PROBLEM DESCRIPTION
The task calls for the count of lines containing "chain" in these records, given as a number with no other words.
——————
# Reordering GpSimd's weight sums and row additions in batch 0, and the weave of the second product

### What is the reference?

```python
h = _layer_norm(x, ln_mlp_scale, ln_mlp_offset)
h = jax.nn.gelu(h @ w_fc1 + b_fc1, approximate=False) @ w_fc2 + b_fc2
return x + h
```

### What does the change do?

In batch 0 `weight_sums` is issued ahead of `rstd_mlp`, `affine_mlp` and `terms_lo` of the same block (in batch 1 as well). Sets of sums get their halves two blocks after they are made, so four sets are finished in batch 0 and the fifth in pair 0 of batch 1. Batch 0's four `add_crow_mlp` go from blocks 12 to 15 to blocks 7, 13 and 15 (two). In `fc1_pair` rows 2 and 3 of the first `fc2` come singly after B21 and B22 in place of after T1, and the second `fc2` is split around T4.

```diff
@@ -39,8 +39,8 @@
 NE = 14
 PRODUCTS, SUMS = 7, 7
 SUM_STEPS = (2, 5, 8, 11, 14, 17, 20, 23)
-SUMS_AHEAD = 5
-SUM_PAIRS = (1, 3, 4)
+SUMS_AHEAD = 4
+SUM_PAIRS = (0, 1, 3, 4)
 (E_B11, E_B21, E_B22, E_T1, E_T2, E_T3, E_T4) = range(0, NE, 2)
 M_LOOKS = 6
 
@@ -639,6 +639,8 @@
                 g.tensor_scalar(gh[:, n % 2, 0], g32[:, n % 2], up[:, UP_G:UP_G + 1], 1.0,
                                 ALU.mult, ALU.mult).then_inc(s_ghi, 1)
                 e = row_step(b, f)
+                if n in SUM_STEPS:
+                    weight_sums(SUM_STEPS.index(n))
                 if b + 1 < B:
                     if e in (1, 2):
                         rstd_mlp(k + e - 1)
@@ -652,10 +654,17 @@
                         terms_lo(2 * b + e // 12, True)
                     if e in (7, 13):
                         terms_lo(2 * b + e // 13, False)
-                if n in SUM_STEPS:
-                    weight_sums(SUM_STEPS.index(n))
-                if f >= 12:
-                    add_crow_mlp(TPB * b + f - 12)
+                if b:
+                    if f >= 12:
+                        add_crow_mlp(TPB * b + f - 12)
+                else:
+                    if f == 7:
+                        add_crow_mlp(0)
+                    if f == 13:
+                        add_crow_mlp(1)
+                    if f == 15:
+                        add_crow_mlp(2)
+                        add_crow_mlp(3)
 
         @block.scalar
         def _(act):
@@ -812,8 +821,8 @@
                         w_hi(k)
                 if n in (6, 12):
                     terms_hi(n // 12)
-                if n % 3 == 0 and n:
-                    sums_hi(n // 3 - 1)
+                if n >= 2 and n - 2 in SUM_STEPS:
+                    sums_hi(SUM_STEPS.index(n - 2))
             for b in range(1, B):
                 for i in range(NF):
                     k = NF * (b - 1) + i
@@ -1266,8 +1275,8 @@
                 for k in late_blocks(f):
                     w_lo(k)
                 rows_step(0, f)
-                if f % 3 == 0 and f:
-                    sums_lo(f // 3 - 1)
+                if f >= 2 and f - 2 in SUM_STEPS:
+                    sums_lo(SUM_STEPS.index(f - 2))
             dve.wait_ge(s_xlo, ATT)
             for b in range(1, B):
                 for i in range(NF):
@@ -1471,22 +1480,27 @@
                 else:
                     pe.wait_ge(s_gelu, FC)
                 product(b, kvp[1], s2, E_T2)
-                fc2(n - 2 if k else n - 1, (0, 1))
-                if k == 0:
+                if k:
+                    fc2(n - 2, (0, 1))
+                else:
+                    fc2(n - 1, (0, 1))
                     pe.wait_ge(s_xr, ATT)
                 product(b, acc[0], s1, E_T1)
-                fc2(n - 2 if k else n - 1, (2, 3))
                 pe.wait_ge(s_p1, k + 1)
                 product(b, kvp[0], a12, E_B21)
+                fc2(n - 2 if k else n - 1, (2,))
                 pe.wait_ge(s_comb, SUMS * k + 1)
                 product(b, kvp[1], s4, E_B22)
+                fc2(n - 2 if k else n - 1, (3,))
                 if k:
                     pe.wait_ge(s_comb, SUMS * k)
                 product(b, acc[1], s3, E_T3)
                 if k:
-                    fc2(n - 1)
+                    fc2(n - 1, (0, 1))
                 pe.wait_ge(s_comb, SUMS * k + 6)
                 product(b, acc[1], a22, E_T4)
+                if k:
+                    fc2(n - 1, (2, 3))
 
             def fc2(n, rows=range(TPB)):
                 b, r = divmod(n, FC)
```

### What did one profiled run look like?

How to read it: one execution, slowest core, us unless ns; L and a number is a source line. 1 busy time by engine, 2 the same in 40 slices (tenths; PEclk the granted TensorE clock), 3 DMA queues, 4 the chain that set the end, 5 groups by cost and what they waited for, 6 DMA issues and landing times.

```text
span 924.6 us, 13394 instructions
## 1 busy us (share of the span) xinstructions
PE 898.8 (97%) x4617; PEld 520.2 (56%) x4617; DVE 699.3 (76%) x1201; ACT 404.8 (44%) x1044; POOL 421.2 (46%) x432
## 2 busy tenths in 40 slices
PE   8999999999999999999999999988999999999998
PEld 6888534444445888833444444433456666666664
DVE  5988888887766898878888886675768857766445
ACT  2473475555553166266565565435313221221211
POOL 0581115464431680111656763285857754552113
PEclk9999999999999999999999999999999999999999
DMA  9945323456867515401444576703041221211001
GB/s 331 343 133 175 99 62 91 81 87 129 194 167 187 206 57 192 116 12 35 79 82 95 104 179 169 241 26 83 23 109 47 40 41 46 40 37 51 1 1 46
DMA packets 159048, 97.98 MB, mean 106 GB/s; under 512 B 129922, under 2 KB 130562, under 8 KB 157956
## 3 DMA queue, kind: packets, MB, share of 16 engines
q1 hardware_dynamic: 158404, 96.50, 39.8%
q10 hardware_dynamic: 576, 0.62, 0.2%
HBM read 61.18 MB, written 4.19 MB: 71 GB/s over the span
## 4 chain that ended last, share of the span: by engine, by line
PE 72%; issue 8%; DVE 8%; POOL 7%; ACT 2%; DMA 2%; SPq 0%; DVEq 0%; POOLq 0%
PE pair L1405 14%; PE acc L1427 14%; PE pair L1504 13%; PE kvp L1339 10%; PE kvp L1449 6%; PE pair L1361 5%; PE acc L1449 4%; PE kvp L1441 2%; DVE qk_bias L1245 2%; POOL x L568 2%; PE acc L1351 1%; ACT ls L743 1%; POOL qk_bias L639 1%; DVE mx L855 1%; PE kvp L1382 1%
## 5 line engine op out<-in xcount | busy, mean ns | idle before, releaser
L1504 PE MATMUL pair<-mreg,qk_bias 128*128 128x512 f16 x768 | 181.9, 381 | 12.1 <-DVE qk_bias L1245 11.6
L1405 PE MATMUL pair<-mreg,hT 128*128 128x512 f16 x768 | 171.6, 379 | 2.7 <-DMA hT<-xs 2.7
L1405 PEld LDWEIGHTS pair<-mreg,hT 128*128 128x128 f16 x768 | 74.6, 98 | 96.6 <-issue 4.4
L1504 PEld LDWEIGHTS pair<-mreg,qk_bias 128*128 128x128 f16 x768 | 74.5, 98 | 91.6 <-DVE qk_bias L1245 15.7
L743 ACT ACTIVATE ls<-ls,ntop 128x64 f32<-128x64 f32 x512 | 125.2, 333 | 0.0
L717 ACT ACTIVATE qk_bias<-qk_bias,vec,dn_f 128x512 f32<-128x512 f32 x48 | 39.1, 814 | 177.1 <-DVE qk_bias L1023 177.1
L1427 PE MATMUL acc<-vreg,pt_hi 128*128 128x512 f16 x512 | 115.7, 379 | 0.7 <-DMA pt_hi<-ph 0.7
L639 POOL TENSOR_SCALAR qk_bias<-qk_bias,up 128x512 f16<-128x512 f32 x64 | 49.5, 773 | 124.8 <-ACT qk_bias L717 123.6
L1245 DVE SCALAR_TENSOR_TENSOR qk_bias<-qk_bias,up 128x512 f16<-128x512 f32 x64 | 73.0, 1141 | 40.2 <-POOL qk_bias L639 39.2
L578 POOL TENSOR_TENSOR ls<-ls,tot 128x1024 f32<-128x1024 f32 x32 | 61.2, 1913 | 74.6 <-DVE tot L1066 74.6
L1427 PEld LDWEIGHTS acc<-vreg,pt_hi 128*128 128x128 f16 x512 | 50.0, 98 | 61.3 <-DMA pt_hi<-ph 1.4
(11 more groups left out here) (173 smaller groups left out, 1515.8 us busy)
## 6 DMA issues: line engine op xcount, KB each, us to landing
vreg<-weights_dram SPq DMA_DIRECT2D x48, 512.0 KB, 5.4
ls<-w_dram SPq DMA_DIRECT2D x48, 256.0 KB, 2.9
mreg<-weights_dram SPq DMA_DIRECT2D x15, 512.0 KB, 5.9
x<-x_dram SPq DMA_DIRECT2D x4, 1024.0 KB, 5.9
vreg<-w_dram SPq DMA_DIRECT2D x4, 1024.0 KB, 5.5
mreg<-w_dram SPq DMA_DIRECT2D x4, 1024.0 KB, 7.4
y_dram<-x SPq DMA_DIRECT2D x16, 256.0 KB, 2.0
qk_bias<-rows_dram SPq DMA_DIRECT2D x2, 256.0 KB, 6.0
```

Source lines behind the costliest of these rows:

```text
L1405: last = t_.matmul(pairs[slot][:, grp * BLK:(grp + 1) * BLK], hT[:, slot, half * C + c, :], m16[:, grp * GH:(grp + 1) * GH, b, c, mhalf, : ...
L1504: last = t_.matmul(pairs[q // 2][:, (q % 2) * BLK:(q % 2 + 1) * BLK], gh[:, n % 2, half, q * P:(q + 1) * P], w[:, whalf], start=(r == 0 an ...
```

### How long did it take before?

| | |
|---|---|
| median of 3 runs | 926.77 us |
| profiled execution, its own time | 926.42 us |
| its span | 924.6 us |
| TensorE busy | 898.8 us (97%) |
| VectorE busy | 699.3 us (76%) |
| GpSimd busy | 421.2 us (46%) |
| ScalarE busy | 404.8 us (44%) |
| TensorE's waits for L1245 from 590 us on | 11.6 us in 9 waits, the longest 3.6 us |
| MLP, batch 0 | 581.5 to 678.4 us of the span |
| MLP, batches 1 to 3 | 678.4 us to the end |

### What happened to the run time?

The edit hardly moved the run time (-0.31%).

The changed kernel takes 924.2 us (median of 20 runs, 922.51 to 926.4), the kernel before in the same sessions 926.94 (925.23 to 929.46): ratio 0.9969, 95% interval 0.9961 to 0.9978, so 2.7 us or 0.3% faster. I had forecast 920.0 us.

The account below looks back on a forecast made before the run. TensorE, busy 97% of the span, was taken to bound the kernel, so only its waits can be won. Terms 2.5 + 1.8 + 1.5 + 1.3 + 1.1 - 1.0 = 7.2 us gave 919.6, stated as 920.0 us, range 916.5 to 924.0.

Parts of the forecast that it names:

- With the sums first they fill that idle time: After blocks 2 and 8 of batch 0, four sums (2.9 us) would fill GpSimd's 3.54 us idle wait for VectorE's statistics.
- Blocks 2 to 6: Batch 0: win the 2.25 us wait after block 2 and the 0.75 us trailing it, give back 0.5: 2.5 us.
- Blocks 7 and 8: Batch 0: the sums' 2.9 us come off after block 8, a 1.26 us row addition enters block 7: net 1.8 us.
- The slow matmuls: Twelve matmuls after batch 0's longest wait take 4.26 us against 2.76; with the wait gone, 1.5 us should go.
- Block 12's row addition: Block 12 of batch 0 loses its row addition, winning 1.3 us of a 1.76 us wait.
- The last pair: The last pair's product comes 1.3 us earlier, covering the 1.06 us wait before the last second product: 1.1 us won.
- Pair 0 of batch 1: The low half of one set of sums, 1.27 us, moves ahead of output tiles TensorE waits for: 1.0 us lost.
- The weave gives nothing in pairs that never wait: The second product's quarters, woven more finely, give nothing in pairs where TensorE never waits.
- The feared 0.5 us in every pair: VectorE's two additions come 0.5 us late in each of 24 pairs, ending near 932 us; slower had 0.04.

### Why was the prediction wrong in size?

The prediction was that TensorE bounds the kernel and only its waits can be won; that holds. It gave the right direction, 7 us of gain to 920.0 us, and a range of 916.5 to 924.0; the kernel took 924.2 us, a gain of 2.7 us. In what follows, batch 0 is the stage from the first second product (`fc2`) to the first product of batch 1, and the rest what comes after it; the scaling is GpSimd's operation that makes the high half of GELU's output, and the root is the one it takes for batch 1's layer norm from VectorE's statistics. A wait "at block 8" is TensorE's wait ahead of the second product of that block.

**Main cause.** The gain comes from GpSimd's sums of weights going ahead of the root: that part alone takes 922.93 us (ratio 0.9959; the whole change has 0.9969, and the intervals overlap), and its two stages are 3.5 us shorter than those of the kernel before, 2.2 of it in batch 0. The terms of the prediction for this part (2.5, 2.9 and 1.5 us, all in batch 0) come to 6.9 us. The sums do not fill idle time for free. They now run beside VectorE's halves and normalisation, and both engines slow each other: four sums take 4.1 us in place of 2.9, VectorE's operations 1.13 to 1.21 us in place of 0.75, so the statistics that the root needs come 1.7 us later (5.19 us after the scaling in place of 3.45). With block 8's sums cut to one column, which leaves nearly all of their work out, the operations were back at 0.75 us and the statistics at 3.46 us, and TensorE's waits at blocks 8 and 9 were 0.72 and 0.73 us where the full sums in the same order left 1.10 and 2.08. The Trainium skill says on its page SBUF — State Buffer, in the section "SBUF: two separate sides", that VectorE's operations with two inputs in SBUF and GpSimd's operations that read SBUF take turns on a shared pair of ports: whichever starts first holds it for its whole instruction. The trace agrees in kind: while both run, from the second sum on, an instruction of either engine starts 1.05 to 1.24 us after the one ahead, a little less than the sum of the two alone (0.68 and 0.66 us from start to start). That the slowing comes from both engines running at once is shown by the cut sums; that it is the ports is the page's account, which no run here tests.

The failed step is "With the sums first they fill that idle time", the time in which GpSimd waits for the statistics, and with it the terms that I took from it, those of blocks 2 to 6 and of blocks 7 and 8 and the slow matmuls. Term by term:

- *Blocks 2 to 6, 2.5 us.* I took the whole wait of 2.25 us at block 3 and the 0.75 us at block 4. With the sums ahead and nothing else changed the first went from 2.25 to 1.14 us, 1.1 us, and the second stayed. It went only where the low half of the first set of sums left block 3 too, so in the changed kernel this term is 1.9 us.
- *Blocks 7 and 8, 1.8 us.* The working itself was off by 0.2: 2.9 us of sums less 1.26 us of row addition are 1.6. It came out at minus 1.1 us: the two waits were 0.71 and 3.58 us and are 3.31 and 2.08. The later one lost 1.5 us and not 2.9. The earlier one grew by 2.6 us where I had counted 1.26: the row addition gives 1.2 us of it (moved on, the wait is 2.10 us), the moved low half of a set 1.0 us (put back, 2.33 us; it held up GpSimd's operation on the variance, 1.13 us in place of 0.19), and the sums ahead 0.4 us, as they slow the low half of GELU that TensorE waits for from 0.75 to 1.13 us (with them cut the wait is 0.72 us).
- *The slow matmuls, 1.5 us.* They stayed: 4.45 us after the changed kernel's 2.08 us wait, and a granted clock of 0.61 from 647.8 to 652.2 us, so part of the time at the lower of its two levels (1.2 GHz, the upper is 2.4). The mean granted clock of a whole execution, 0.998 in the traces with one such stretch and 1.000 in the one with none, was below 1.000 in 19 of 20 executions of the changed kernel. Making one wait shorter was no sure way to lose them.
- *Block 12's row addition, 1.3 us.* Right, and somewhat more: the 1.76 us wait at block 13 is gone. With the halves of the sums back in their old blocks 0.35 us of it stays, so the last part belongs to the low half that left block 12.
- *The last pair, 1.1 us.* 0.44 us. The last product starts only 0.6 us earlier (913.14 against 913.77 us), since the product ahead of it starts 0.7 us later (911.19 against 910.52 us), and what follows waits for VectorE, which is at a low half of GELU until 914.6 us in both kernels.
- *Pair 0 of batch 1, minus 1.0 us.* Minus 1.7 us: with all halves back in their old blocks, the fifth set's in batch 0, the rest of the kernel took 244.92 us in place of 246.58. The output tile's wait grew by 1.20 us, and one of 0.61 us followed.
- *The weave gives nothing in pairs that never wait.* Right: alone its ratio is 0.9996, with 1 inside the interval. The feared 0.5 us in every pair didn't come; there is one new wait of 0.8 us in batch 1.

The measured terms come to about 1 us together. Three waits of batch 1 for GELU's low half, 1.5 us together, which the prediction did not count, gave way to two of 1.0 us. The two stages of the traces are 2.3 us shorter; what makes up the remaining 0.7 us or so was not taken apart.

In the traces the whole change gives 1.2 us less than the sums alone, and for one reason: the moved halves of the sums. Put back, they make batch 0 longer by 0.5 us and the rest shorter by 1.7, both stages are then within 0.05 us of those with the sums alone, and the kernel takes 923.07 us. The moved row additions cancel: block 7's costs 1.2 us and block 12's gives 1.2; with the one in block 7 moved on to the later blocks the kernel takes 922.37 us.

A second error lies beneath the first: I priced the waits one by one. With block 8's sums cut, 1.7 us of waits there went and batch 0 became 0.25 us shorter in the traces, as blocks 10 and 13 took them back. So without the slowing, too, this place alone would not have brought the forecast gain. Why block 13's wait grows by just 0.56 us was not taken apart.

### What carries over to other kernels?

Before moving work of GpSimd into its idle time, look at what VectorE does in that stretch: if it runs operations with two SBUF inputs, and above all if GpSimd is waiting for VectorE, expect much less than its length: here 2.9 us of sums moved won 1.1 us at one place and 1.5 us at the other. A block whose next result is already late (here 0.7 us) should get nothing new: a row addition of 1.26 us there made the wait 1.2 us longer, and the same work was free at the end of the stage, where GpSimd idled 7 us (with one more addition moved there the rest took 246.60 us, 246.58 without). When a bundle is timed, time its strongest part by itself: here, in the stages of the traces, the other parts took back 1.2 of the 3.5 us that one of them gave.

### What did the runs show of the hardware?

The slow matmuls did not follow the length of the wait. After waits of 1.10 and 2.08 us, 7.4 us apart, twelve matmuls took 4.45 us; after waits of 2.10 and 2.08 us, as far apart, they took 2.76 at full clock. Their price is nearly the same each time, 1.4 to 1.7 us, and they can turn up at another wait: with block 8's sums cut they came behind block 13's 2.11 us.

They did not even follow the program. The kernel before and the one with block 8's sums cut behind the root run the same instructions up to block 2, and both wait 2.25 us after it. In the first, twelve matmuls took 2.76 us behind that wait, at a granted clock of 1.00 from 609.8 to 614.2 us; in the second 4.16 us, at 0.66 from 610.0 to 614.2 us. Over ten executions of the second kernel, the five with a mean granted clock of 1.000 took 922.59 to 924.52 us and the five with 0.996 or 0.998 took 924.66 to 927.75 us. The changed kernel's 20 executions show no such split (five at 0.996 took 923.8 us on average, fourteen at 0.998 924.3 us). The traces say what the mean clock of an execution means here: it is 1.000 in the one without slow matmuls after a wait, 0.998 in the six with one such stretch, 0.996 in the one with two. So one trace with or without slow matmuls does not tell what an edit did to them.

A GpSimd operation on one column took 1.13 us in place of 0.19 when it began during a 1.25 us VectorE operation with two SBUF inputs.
——————
TASK RESPONSE
2